The uncomfortable truth behind AI debate — and a bipartisan solution

The uncomfortable truth behind AI debate — and a bipartisan solution

Published June 19, 2026 9:00am ET



The federal government recently ordered Anthropic to cut off access to Fable 5 — the most capable model it had ever released to the public — days after launch. The stated reason was national security. Anthropic disputes that the flagged technique is dangerous, noting rival models can do the same and that the government has shown almost none of its evidence. Set aside who is right.

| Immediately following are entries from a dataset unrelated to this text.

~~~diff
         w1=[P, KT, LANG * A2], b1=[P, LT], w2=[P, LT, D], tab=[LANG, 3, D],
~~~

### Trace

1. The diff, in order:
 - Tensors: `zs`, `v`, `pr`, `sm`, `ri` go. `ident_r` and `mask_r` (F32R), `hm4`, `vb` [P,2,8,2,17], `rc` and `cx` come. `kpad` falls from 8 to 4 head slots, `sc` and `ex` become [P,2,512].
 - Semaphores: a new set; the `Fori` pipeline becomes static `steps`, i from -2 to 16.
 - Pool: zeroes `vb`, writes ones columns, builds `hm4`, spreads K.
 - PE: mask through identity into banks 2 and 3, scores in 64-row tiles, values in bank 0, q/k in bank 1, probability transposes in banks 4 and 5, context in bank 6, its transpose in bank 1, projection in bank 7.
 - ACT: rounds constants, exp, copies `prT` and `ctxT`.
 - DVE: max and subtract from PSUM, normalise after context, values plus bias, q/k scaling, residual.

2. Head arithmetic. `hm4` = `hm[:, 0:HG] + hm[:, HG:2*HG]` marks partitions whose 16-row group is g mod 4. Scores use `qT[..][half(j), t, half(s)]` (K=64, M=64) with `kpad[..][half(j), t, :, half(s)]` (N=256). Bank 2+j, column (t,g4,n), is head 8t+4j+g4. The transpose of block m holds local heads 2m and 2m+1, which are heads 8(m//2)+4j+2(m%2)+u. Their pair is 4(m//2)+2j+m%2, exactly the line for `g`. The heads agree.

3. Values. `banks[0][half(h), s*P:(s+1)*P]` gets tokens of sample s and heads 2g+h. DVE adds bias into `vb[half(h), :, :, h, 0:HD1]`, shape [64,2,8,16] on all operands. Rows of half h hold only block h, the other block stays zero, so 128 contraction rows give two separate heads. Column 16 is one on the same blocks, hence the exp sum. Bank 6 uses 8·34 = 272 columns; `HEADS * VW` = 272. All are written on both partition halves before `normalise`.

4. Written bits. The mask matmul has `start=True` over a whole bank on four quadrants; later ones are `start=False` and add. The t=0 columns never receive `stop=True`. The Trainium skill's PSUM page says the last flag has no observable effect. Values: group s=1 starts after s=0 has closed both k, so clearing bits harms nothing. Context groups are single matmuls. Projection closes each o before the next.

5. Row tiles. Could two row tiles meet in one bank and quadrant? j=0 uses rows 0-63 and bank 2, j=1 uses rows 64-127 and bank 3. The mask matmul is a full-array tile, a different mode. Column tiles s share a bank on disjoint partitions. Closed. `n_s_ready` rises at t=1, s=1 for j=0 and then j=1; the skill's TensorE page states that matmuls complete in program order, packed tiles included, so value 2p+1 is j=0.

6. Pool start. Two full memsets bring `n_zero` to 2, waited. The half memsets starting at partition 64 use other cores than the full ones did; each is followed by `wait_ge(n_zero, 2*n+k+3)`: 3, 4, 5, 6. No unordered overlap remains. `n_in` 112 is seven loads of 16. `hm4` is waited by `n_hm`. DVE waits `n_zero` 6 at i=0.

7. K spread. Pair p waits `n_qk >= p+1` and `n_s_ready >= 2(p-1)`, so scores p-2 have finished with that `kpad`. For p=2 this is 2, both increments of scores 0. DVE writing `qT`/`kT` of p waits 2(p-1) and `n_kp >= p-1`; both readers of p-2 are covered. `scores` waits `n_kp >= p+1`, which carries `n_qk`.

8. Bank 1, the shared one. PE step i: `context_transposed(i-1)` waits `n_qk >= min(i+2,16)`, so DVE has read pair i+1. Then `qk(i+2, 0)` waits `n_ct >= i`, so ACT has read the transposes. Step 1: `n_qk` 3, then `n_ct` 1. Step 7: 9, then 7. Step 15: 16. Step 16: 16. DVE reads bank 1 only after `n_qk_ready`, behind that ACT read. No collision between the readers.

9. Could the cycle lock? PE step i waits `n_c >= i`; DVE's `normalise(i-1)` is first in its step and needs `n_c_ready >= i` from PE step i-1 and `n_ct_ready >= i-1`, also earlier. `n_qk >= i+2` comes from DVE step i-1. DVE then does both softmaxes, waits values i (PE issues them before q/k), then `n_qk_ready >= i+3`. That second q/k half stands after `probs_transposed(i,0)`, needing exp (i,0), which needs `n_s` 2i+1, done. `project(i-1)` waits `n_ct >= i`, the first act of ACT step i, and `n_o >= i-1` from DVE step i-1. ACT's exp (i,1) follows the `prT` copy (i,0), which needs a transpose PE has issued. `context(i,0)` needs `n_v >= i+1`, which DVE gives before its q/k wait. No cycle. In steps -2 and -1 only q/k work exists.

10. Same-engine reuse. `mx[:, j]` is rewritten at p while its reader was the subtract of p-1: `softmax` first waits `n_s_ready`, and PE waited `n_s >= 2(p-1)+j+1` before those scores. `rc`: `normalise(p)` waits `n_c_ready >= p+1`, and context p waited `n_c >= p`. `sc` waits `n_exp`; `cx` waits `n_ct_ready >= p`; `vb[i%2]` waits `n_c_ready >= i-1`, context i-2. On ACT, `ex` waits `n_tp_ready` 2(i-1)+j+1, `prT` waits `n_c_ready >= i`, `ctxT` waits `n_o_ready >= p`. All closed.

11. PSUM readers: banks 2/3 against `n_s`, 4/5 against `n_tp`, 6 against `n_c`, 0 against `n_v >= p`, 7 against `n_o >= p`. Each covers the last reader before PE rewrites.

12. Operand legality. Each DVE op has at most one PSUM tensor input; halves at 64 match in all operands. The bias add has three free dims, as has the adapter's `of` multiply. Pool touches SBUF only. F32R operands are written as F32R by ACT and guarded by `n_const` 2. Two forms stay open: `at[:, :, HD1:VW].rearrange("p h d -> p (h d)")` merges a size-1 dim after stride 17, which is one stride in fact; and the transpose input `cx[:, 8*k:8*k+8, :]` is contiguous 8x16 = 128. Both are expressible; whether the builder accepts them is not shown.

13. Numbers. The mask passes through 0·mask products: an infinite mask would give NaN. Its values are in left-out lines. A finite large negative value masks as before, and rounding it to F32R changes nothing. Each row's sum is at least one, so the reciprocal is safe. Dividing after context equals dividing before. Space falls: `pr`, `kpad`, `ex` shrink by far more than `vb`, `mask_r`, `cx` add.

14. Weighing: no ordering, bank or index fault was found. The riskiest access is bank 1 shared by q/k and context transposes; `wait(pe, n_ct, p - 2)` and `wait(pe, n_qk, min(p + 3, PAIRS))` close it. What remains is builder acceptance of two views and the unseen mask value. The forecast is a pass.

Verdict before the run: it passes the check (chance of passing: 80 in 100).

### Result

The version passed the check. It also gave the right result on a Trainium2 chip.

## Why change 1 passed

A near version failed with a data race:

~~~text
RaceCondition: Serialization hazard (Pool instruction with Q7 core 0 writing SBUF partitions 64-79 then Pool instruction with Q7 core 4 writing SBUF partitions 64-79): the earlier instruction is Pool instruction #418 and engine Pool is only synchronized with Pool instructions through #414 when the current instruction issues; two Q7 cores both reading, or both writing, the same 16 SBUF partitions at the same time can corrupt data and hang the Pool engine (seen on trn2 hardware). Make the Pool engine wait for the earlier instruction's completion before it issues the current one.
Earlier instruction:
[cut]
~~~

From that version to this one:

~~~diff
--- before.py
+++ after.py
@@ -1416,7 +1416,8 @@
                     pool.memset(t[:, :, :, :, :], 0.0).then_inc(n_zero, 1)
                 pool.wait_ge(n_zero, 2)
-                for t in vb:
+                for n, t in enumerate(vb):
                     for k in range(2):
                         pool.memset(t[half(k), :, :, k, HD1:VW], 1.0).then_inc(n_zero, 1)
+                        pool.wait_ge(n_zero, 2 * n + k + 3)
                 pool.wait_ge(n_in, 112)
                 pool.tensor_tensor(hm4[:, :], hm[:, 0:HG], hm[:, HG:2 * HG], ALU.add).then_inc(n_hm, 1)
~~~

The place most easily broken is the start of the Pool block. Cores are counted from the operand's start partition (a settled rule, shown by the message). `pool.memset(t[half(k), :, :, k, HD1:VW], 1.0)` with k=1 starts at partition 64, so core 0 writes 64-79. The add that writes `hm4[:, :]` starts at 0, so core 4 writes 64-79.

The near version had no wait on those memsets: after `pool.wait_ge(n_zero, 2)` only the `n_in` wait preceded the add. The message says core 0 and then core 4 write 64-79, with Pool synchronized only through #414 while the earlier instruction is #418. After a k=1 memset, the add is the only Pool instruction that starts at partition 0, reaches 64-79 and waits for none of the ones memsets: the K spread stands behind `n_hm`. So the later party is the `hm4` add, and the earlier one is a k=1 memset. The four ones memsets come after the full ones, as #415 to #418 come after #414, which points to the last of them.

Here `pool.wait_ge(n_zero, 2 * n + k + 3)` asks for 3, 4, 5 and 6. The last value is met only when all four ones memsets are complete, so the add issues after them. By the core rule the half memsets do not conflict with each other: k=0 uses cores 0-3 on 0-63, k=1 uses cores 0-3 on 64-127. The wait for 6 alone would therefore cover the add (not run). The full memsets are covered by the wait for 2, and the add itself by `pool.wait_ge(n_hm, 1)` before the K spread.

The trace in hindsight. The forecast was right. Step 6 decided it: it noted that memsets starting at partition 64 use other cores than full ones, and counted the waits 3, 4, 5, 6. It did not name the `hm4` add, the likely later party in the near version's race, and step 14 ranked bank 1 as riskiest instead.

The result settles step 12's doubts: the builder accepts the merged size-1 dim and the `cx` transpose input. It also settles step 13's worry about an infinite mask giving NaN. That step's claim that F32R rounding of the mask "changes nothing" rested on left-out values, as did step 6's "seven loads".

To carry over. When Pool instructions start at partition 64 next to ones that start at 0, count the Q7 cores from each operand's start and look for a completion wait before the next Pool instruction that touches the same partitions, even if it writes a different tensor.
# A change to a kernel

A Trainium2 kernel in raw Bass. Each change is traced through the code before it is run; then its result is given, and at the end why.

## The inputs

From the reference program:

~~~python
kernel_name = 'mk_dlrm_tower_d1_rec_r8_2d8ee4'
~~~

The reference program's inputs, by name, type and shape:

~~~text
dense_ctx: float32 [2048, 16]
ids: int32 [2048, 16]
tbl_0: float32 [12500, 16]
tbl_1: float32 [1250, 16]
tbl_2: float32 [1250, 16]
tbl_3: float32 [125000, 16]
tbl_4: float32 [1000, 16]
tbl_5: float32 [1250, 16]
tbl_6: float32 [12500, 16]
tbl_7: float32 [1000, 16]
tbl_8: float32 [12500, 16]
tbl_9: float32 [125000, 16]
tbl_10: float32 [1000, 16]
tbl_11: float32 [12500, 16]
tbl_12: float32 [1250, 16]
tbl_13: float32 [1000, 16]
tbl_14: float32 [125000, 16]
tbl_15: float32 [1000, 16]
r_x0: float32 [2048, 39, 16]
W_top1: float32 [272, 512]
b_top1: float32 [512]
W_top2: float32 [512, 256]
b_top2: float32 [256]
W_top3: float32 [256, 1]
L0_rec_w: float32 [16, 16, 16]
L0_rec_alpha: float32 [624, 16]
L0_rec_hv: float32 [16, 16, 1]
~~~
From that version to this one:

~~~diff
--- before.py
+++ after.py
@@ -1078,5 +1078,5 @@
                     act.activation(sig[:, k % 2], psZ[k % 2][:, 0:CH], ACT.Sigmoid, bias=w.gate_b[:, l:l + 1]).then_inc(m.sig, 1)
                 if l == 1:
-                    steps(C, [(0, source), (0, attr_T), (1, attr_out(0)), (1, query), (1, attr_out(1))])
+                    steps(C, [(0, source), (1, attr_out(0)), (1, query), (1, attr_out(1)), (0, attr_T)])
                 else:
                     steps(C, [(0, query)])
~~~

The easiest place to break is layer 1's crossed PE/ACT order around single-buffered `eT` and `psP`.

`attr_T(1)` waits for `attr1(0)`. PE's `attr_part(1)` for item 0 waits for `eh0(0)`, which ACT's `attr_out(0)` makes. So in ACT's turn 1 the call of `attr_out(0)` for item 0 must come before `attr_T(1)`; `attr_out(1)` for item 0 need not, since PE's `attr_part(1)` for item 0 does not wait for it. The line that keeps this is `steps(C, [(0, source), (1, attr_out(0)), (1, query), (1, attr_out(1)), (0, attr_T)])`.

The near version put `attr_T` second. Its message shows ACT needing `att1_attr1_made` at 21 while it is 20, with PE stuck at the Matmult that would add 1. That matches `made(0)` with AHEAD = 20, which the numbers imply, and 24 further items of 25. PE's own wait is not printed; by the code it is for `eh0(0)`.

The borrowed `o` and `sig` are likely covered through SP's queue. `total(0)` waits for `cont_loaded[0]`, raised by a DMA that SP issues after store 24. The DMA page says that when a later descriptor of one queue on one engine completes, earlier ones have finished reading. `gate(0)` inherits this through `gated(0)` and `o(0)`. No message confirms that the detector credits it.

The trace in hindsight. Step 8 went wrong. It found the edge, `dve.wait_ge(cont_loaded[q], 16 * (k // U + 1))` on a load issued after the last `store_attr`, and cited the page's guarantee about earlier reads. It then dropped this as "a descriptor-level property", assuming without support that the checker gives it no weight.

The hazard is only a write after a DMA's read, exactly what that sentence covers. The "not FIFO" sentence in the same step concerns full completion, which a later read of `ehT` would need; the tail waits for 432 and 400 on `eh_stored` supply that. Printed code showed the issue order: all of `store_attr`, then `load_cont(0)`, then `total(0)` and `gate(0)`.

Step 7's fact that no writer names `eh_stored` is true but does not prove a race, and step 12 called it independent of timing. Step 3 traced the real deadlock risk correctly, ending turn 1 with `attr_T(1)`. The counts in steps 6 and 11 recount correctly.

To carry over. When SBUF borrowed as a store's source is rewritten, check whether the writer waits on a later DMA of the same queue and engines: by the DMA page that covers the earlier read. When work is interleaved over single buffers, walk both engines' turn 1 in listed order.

The world’s leading AI developer and the U.S. government are in a public standoff over whether a single product is too dangerous to sell — and we have no neutral way to settle it.

That is the uncomfortable truth beneath the AI debate. However fast or slow you think we should move, we can’t actually measure the speed at which we’re moving. We rely almost entirely on what developers — racing to justify billions in investment — choose to tell us about what they’re building. A few independent labs are chipping away, but we’re nowhere near the science serious oversight needs. We are flying blind.

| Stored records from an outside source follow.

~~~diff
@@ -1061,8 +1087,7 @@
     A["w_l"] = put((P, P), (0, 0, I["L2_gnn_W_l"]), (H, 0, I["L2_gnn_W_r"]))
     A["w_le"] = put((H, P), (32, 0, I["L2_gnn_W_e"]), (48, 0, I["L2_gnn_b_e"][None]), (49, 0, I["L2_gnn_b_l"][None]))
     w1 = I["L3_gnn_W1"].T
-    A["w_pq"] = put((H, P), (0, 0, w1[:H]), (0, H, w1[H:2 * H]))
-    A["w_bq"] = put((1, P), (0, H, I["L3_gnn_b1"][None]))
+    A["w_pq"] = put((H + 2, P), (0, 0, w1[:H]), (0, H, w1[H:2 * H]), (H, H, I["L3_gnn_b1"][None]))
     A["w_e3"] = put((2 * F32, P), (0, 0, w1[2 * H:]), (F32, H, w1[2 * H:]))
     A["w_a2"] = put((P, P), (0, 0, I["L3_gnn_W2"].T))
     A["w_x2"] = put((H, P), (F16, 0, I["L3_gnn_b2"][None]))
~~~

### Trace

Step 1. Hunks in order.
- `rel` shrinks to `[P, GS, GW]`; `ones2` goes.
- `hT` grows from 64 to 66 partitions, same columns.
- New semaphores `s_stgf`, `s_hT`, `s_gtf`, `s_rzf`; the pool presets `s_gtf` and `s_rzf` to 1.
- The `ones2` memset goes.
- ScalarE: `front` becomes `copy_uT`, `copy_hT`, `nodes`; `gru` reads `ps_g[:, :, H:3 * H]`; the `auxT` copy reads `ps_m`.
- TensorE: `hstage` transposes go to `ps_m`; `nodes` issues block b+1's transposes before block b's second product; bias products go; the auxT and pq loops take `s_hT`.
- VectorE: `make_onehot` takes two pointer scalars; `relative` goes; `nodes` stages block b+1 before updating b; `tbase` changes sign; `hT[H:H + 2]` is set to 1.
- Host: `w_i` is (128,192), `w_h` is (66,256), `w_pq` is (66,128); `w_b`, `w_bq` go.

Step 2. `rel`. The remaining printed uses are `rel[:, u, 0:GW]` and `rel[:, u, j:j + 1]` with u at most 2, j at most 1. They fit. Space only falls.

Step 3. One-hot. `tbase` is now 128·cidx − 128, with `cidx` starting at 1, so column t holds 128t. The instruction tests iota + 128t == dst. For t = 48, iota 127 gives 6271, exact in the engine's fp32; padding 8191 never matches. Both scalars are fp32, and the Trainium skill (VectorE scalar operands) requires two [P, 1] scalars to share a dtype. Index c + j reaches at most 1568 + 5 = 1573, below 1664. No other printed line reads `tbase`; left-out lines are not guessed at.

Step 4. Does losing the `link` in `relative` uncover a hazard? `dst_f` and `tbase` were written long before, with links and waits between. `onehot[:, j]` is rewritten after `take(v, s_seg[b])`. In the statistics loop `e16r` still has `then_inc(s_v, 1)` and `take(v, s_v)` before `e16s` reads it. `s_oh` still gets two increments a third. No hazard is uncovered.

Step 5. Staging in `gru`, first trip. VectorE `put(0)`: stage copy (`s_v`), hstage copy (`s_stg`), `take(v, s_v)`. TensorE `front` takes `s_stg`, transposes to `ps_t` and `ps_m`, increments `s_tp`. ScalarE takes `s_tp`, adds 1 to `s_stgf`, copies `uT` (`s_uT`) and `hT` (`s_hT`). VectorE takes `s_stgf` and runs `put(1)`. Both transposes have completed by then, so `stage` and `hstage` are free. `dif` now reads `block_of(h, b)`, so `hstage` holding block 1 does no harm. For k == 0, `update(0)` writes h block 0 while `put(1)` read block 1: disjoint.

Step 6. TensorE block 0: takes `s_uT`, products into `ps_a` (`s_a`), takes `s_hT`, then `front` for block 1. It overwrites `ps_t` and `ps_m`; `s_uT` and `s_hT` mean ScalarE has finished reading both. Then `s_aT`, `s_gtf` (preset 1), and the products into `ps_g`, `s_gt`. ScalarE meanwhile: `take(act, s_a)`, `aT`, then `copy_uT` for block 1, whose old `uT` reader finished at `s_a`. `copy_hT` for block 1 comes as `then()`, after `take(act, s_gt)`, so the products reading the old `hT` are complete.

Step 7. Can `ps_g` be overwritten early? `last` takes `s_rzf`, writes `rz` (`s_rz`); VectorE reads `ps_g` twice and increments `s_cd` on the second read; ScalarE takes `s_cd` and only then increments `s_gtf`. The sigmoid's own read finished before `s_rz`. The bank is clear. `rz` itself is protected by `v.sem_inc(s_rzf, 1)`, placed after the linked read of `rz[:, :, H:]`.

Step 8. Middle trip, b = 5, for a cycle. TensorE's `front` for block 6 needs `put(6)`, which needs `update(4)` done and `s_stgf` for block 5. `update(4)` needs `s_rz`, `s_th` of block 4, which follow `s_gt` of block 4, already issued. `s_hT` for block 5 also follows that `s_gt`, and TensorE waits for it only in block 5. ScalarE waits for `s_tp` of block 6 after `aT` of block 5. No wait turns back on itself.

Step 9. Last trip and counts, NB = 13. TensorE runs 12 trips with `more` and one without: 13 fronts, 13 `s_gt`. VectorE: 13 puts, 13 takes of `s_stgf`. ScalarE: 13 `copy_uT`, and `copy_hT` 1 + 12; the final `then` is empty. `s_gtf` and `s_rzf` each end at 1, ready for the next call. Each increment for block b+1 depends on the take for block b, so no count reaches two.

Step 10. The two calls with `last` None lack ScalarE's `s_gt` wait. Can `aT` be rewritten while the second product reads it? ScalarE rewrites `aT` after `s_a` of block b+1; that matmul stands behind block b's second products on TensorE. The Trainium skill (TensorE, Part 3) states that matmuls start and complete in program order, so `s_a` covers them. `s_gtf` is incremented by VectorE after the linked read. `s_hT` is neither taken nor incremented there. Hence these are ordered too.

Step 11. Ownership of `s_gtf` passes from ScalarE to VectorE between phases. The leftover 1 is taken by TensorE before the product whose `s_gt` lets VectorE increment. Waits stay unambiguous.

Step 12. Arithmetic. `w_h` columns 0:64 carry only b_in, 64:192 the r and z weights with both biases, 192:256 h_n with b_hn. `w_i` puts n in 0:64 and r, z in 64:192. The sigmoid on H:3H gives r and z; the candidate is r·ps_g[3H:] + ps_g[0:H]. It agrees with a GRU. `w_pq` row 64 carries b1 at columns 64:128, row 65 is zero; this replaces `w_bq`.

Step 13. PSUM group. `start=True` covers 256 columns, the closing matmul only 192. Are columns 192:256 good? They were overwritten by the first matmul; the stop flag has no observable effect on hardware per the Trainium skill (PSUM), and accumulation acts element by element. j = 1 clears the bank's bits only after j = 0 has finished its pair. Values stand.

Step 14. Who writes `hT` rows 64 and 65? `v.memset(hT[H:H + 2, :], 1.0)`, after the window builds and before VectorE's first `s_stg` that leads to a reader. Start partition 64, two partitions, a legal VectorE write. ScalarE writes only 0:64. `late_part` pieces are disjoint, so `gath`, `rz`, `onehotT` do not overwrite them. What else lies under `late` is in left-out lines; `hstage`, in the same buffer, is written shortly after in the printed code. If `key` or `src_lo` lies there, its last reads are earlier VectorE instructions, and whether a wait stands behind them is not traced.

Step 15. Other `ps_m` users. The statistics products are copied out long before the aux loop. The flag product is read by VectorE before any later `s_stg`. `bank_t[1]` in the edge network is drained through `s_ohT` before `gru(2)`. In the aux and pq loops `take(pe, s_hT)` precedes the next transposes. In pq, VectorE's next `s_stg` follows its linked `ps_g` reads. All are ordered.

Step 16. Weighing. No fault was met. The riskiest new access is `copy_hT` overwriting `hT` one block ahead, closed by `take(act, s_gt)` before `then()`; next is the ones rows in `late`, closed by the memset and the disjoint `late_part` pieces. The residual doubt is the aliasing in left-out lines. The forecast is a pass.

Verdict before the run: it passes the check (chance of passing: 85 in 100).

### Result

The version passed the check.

This is why the Great American AI Act, the bipartisan bill from Reps. Jay Obernolte (R-CA) and Lori Trahan (D-MA), matters. It builds on a model for regulating complex, fast-moving technologies that my colleagues at Fathom and I developed a decade ago: the Independent Verification Organization, or IVO. The idea is already advancing in the states — through bills, study measures, and pilots from California to Connecticut — and now enters the national conversation.

Transparency laws in California, New York, and Illinois make developers publish a safety framework and disclose how they handle catastrophic risks. That’s progress, but it leaves them grading their own homework. Independent verification is the next step. It is not an audit of whether a lab lived up to its word. It is an independent crash test of the products themselves. Crucially, what counts as “acceptable” risk is set not by the company but by the CAISI, working with the White House science office, national security agencies, and outside experts.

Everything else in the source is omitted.